# Assignment:
Pull every line of the entries that has the word "already".

# Stored items:
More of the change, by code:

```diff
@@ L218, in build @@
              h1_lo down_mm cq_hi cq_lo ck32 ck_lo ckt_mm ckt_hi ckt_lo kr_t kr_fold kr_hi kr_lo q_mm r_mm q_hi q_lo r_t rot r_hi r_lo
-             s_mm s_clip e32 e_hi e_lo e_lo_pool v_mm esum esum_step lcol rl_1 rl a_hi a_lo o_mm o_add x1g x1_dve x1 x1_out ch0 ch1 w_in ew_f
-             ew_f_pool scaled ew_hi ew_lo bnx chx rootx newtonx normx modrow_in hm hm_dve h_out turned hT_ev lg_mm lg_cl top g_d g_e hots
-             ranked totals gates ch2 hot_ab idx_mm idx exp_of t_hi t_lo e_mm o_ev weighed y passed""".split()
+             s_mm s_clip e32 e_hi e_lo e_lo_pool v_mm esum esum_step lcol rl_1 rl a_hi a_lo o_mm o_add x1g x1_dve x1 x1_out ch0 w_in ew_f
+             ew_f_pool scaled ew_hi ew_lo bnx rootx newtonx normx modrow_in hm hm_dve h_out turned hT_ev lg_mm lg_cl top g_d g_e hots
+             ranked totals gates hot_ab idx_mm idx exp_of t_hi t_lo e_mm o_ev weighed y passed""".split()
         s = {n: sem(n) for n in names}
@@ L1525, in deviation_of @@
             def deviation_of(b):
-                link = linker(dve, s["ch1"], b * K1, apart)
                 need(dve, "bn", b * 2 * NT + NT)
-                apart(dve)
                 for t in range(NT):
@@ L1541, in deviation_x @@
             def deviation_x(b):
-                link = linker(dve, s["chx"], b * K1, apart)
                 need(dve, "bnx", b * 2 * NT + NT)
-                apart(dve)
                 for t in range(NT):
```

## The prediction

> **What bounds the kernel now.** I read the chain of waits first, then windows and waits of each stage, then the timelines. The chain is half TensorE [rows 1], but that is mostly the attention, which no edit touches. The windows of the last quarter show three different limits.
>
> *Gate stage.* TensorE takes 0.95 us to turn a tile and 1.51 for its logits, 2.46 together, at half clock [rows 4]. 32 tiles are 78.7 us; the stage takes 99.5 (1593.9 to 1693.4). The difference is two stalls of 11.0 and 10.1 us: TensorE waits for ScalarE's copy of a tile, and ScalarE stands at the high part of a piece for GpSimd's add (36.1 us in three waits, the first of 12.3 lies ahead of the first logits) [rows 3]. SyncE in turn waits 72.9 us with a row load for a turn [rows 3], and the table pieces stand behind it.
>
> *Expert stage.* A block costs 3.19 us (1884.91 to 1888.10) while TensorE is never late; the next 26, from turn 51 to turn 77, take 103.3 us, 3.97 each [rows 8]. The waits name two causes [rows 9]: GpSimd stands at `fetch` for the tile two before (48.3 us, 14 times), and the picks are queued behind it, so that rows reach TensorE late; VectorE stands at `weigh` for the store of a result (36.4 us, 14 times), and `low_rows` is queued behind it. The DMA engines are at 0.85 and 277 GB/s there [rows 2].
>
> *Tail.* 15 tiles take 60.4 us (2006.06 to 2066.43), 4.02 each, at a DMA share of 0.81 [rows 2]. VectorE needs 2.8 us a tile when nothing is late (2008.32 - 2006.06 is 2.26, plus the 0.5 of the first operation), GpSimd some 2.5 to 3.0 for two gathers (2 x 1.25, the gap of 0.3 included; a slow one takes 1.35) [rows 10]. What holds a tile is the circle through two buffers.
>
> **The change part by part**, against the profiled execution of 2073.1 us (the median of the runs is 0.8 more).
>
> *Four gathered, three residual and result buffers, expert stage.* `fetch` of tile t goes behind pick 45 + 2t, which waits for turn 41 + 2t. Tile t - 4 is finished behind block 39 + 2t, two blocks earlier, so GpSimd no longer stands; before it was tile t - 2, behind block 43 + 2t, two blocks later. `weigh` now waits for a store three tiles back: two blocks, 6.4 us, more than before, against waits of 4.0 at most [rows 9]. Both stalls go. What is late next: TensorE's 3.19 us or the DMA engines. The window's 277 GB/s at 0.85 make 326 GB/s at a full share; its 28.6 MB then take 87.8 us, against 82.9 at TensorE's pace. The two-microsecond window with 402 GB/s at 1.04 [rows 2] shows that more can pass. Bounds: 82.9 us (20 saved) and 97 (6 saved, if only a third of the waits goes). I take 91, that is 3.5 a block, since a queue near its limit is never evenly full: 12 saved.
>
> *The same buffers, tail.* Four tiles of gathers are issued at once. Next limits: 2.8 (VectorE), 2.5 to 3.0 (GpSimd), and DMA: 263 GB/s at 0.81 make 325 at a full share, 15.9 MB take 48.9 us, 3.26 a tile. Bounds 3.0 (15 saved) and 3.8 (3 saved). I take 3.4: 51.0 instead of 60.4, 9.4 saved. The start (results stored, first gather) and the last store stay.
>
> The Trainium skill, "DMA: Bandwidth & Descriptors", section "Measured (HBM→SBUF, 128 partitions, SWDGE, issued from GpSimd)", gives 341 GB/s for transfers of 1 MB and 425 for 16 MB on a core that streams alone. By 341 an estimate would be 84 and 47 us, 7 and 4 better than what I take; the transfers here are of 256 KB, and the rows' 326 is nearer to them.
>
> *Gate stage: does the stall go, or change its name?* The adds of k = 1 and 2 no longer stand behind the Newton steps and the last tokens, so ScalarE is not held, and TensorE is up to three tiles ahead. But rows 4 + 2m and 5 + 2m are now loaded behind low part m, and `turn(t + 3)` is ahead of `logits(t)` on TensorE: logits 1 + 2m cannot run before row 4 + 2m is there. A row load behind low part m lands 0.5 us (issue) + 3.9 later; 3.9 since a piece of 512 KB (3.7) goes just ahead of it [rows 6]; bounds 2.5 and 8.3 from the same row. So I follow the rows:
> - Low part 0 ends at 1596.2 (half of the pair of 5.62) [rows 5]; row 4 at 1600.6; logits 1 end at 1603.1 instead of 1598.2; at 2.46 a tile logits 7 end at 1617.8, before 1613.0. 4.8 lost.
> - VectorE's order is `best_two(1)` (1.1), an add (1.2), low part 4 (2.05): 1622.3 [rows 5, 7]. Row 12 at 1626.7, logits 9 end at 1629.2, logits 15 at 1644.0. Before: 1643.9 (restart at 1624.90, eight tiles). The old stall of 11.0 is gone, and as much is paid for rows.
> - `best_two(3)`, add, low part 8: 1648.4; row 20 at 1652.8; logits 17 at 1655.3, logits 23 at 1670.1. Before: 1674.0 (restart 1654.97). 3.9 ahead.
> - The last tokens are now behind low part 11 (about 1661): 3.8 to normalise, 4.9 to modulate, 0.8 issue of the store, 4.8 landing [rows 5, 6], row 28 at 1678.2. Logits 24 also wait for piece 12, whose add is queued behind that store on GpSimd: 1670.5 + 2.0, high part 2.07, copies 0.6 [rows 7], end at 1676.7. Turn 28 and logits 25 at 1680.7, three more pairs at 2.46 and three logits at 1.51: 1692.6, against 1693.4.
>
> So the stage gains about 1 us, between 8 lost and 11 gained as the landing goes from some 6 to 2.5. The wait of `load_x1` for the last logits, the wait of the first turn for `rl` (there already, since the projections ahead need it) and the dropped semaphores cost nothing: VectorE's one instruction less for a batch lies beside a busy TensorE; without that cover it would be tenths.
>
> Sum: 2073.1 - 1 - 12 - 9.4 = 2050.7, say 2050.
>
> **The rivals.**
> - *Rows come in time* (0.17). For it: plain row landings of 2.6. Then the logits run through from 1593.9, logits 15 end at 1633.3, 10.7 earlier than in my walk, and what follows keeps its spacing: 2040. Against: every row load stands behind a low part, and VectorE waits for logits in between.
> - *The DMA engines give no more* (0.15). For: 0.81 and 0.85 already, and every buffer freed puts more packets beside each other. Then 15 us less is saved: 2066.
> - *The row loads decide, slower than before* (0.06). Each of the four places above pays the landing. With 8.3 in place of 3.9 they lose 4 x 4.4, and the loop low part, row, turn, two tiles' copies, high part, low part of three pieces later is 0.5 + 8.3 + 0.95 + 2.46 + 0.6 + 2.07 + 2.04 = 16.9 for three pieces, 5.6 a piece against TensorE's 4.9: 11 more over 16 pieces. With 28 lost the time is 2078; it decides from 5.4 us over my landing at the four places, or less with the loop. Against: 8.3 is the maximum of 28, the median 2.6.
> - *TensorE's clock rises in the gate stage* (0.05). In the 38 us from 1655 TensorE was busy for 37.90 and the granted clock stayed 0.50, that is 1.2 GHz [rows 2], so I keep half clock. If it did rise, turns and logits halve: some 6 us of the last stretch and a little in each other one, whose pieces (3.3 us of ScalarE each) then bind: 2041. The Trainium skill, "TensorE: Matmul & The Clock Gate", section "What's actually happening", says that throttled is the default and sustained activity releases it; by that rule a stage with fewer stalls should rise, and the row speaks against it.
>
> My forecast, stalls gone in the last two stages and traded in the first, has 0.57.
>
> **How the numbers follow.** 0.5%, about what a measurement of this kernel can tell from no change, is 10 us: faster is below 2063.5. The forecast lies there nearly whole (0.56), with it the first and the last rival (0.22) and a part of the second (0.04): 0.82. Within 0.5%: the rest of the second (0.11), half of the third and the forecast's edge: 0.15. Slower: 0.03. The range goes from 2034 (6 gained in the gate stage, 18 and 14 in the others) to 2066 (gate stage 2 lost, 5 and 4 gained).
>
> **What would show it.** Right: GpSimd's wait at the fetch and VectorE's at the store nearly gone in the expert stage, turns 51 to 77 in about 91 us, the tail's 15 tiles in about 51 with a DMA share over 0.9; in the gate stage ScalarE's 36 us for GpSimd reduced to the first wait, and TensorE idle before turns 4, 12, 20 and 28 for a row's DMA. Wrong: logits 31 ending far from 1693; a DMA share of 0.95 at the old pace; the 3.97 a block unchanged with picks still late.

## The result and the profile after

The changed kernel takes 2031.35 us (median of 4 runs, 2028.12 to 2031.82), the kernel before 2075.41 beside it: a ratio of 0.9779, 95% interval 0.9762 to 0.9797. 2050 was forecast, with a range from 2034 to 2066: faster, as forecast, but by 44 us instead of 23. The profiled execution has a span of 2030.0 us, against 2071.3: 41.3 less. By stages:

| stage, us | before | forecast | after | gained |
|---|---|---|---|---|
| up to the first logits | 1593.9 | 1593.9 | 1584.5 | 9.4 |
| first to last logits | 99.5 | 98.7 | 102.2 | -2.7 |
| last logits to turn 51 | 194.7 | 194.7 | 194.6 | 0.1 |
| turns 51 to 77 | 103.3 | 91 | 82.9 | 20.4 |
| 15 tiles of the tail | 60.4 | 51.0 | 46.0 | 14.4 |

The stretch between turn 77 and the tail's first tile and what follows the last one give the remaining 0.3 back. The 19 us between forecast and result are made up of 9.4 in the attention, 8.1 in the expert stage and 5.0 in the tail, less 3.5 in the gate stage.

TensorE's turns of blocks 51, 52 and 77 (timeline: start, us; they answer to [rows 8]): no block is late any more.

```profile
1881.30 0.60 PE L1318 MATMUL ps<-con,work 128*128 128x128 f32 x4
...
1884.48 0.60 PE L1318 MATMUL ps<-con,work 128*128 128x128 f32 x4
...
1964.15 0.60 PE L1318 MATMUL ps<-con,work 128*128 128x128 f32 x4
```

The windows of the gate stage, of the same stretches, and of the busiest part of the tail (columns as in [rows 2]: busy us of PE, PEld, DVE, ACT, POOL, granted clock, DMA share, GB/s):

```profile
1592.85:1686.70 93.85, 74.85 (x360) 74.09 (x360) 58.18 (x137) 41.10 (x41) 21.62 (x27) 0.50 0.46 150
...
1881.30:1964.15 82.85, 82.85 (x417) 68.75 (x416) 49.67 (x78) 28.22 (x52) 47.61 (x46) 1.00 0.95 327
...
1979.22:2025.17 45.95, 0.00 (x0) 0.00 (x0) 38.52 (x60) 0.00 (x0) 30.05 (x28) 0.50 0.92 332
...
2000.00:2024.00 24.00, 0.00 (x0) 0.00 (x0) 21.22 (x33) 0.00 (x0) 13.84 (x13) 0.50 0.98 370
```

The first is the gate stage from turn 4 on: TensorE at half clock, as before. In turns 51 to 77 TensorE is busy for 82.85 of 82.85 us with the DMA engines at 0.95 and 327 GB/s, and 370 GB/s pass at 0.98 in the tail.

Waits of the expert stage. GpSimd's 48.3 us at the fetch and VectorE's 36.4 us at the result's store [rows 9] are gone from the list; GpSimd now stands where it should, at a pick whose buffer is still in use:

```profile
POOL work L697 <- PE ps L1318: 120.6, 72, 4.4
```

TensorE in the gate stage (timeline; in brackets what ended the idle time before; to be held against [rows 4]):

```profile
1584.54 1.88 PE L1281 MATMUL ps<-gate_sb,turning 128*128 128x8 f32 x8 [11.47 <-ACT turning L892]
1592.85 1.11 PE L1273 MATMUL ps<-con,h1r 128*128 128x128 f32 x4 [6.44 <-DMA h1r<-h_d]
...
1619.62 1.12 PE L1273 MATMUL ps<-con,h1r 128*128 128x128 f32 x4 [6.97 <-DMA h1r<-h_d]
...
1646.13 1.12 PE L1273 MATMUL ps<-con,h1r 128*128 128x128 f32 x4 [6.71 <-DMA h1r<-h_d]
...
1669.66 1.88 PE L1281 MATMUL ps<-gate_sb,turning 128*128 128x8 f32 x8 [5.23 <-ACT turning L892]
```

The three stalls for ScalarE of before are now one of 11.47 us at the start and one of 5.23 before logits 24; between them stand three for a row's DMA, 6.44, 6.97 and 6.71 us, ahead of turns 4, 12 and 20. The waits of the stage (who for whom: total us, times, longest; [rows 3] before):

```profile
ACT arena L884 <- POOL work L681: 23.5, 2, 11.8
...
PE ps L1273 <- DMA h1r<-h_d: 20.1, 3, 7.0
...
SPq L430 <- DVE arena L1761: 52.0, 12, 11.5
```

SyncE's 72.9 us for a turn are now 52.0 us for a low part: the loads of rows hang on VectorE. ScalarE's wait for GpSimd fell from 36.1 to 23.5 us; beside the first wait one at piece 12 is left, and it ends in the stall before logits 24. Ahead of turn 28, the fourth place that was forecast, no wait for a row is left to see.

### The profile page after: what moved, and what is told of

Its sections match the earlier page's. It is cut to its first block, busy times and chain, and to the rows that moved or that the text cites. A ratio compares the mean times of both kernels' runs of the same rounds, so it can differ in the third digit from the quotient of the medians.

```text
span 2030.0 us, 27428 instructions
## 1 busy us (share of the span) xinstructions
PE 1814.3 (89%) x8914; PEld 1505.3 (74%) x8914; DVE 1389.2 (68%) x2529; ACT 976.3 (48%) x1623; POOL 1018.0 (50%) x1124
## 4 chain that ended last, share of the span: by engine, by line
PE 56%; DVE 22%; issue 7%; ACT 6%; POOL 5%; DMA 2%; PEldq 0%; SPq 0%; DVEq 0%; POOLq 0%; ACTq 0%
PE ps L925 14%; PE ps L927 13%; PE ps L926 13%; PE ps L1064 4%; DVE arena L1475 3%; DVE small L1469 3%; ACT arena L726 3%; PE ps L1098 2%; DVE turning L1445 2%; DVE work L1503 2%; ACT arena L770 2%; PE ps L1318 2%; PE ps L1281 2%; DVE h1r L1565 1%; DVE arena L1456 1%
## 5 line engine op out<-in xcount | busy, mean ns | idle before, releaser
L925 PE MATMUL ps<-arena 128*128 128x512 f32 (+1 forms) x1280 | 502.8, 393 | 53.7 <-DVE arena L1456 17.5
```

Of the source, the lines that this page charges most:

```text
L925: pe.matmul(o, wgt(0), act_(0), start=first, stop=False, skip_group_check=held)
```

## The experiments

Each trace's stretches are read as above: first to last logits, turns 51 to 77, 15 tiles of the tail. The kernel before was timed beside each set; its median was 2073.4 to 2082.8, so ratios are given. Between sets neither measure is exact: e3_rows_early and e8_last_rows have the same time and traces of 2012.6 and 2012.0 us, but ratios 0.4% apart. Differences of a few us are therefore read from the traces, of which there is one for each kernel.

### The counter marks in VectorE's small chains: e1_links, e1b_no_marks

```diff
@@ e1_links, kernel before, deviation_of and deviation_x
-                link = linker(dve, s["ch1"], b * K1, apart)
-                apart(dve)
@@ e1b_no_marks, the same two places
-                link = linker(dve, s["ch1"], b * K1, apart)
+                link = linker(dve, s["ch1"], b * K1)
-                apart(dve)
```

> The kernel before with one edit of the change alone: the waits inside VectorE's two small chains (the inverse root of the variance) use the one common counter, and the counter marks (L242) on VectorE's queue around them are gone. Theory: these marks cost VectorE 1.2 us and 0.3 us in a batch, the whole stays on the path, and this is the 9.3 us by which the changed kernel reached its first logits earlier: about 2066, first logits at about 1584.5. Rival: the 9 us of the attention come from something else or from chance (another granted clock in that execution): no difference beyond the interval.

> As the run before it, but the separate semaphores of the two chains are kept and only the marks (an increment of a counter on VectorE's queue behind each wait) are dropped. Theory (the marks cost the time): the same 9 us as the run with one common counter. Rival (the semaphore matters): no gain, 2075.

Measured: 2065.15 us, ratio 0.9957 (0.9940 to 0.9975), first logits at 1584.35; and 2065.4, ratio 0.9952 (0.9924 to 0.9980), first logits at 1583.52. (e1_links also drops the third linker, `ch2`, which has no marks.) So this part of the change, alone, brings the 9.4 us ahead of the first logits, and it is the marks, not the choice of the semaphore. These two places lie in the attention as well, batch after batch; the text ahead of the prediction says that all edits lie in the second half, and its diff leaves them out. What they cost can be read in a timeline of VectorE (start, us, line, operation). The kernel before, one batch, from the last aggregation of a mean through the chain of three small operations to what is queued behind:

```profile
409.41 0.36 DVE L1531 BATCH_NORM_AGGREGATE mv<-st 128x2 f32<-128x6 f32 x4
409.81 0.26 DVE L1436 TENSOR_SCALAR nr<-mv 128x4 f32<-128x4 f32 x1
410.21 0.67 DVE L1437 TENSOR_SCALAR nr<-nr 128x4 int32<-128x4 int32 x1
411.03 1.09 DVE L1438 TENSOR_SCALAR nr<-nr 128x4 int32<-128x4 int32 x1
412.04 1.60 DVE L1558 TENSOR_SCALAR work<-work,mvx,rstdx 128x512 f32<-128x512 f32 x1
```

# Result of this task:
> So the stage gains about 1 us, between 8 lost and 11 gained as the landing goes from some 6 to 2.5. The wait of `load_x1` for the last logits, the wait of the first turn for `rl` (there already, since the projections ahead need it) and the dropped semaphores cost nothing: VectorE's one instruction less for a batch lies beside a busy TensorE; without that cover it would be tenths.
> - *The DMA engines give no more* (0.15). For: 0.81 and 0.85 already, and every buffer freed puts more packets beside each other. Then 15 us less is saved: 2066.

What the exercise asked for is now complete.